What the exercise asks
Given the material below, return only the lines starting at the line with "nc.vector.tensor_copy(v[:, :, P - 1], q)" and ending at the line with "i, :], self.ident[:n, :n])", exactly as they appear.

Data supplied
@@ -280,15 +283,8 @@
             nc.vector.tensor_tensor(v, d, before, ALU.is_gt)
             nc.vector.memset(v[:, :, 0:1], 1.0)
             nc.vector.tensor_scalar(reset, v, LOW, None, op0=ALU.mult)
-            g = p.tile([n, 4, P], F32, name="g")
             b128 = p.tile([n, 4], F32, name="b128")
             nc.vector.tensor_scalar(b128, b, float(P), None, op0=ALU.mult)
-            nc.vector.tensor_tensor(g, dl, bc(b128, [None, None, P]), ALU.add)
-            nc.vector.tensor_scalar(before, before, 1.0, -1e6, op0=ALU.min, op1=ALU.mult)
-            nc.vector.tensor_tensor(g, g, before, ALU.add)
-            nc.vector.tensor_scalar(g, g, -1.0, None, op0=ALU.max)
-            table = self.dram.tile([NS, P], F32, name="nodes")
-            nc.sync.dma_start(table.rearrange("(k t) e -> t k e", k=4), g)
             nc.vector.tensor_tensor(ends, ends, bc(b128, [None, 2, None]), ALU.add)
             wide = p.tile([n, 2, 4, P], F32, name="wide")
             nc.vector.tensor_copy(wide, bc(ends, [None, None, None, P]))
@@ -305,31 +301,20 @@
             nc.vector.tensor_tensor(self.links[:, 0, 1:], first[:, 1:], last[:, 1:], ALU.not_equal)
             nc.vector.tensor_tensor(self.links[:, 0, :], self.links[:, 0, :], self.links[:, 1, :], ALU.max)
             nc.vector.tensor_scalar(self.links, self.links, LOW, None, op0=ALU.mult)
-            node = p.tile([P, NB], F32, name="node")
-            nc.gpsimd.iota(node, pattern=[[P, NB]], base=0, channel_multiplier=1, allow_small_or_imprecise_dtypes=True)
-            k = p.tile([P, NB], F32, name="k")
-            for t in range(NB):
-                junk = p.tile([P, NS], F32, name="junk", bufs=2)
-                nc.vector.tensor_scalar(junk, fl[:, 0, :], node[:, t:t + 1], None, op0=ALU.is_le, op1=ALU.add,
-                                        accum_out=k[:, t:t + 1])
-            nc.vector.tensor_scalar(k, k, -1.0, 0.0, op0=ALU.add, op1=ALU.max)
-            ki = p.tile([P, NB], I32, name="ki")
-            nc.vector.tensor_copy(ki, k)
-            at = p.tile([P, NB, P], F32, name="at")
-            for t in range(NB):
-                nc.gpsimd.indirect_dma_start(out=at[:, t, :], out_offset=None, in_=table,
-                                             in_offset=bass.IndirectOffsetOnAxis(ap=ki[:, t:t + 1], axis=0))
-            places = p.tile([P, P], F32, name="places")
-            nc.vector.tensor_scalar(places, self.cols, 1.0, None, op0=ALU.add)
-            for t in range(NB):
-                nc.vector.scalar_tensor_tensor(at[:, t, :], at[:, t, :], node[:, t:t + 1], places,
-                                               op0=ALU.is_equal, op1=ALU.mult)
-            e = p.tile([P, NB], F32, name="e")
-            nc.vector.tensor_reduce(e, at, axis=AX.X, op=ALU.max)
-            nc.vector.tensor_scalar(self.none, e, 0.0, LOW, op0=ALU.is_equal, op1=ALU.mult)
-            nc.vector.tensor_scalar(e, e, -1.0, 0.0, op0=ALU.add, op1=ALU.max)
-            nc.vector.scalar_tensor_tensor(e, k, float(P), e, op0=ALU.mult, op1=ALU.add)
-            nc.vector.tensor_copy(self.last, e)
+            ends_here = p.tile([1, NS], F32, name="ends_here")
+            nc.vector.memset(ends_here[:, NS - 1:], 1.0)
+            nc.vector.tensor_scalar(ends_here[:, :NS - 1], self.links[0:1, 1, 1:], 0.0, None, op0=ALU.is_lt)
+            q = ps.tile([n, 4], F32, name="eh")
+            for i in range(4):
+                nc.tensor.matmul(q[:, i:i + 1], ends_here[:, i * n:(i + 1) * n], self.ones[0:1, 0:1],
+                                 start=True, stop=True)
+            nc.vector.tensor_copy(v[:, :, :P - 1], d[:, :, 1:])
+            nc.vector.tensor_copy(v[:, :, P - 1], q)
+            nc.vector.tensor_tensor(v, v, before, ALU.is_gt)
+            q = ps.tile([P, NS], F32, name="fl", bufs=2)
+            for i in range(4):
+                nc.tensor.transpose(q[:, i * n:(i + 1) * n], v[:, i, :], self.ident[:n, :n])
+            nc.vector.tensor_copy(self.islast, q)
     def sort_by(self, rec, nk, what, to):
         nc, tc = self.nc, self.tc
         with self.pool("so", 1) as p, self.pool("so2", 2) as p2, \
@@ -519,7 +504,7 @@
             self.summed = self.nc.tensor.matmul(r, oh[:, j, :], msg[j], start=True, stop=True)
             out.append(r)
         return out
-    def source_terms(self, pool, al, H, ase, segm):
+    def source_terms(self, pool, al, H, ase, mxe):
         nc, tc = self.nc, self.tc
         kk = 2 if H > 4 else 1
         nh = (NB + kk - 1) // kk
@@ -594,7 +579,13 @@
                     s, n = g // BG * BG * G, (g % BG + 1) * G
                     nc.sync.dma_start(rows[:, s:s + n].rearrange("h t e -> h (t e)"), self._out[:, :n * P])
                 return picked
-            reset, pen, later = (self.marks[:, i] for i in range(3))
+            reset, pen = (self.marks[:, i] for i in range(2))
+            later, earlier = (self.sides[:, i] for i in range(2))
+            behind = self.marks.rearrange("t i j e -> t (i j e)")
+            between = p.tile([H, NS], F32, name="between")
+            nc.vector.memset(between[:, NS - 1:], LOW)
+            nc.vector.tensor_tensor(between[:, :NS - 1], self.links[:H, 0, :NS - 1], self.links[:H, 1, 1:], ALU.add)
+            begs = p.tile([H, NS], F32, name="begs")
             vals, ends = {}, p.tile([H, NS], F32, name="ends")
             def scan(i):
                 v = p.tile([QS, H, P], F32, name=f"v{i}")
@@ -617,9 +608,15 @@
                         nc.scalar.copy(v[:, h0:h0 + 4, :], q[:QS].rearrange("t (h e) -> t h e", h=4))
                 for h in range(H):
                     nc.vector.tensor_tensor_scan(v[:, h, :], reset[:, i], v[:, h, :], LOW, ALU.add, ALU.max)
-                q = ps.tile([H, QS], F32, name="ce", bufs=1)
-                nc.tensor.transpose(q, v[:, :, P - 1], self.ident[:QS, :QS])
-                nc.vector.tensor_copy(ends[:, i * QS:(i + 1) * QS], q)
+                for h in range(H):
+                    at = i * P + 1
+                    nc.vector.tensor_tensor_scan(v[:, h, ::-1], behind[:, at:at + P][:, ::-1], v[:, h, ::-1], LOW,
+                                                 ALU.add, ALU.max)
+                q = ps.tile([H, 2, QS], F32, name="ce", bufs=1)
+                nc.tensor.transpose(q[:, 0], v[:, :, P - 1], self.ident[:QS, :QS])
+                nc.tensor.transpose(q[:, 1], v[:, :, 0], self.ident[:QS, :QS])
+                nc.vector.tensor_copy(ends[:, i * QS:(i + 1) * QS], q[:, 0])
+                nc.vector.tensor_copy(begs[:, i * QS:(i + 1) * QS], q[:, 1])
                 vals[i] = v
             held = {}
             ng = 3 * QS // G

Exercise response
+            nc.vector.tensor_copy(v[:, :, P - 1], q)
+            nc.vector.tensor_tensor(v, v, before, ALU.is_gt)
+            q = ps.tile([P, NS], F32, name="fl", bufs=2)
+            for i in range(4):
+                nc.tensor.transpose(q[:, i * n:(i + 1) * n], v[:, i, :], self.ident[:n, :n])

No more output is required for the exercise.